NGC 4636 is one of the most luminous nearby elliptical galaxies when observed in X-rays, with estimated X-ray flux of 1.8×10^41 erg/s. A hot gas corona around the galaxy was first detected by the Einstein Observatory. Based on the hot interstellar medium temperature profile, the total mass of the halo was estimated to be 1.5×10^12 M_solar within a radius of 35 kpc. The percentage of non-luminous matter mass is estimated to be between 50% and 80% of the total galactic mass, implying an exceptionally low baryon fraction in NGC 4636 and the presence of a large dark matter halo.

The halo of NGC 4636 has some unique features. Observations by the Chandra X-ray Observatory revealed symmetric, 8 kpc long structures within the halo that look like spiral arms. The arms are about 30 percent hotter than the surrounding gas cloud.
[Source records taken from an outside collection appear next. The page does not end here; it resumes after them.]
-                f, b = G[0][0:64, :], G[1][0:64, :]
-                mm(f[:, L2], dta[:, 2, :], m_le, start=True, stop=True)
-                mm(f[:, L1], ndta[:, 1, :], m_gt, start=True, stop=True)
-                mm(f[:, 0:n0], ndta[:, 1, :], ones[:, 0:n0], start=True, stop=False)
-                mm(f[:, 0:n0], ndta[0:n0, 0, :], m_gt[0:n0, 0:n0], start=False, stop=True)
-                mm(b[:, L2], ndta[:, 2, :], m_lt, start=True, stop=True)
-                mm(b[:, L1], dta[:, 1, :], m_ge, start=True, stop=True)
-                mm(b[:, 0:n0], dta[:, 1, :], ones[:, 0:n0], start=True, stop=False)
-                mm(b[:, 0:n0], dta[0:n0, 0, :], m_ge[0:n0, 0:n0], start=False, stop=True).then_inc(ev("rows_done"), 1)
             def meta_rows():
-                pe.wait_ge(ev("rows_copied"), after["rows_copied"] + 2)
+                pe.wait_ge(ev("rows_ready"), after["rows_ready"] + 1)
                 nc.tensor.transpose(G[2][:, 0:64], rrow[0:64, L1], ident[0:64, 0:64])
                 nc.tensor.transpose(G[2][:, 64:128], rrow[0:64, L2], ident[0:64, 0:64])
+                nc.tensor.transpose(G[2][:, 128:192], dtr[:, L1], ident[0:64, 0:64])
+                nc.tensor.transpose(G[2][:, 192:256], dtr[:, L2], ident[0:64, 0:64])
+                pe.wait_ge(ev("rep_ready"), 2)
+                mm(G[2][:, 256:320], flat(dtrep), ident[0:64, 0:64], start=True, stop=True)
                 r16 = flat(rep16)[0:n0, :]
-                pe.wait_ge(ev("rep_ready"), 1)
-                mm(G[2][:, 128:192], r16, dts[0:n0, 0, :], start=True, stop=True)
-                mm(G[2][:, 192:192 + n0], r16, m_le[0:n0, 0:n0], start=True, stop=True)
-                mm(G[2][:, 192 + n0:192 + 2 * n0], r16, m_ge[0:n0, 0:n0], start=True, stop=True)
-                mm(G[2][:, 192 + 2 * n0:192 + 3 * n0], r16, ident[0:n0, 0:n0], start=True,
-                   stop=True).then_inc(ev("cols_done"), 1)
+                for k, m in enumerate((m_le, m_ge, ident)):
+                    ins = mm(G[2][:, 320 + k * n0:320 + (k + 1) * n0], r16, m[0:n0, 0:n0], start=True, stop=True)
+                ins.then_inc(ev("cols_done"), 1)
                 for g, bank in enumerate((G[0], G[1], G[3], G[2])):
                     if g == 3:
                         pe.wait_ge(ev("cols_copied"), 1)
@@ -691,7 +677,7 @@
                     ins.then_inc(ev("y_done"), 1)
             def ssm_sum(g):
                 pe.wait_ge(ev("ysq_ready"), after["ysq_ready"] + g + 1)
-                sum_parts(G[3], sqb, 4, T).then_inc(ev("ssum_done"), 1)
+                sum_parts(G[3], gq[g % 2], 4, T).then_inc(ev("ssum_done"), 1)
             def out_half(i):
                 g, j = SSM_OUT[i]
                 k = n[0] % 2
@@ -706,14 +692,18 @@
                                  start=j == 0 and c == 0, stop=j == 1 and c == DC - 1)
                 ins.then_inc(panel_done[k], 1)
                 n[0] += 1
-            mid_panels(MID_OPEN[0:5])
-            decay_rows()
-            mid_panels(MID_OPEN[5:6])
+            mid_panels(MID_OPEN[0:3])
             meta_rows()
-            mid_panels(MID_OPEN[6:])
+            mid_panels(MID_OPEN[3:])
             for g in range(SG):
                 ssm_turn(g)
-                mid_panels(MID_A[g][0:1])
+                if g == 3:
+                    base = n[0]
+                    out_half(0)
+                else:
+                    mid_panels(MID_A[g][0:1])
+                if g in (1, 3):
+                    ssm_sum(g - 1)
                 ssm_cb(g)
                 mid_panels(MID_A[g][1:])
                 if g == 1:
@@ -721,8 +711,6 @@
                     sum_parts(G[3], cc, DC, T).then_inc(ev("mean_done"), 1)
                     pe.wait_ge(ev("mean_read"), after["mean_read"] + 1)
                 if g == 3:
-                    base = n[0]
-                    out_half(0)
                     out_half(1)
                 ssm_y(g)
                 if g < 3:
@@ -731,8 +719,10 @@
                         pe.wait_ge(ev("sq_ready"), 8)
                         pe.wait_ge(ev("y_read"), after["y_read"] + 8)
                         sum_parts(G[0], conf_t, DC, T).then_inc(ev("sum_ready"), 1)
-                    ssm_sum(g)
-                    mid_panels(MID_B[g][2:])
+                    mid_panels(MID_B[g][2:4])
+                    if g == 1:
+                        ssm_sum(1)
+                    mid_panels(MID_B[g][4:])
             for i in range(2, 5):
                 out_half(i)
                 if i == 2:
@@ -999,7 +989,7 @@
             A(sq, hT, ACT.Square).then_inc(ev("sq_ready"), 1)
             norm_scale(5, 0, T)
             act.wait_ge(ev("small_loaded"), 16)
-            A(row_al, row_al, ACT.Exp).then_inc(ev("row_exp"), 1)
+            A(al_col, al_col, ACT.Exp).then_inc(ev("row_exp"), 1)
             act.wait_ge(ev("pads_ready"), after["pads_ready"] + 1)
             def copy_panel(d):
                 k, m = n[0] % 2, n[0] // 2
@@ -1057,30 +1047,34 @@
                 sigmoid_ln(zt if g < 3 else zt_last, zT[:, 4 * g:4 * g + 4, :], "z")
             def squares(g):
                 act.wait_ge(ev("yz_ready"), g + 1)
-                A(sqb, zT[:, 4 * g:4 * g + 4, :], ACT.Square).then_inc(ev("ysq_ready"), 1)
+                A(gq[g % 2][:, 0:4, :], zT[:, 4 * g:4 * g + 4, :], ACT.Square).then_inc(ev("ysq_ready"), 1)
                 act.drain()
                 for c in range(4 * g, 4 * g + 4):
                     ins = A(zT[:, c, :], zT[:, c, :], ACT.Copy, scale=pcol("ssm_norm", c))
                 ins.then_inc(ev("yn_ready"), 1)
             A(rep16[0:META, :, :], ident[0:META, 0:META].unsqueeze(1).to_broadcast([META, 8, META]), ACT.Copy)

The arms form the rim of two large ellipsoid bubbles of hot gas. One more bubble-like feature has been detected about 2 kpc south of the northeastern arm. A weak radio source, elongated in the NE–SW direction, connects the NE and SW bubbles. These large bubbles are likely the result of shocks generated by the AGN jets. It is possible that the bubbles have different ages, generated by different AGN outbursts, as indicated by the presence of radio-emitting plasma in one cavity, while the others are radio-quiet.

NGC 4636 has an X-ray-bright core, having a radius of ~1 kpc. The core shows a central cavity surrounded by a bright edge. Interestingly, the small X-ray cavity surrounds the ~1 kpc radio jet detected at 1.4 GHz and is likely generated by the jet. Thus, the X-ray and radio observations point to a scenario in which gas may be currently outflowing in the central kpc of NGC 4636.

There are 318 point X-ray sources in the field of NGC 4636. About 25% of them are identified as background sources. 77 of the sources match the location of globular clusters. No correlation was found between the X-ray luminosities of the matched point sources and the luminosity or color of the host GC candidates. The other point sources are low-mass X-ray binaries.

== Supernovae ==
Two supernovae have been observed in NGC 4636.
- SN 1939A (Type Ia, mag. 12.5) was discovered by Fritz Zwicky on 17 January 1939. Its maximum magnitude was estimated at 11.9.
- SN 2020ue (Type Ia, mag. 15) was discovered by Kōichi Itagaki on 12 January 2020. It reached magnitude 11.8, making it one of the three brightest supernovae of 2020.

== Nearby galaxies ==
NGC 4636 is the foremost galaxy of the galaxy group known as the NGC 4636 group. Other members of the group include NGC 4457, NGC 4586, NGC 4587, NGC 4600, NGC 4665, and NGC 4688. These galaxies, along with NGC 4753, Messier 61 and their groups form the southern boundary of the Virgo Cluster. It can be difficult to determine which galaxies belong to which group especially around the southern edge of the Virgo Cluster where there is a confusion of galaxies at different distances. NGC 4636 has also been listed as a member of the Virgo Cluster.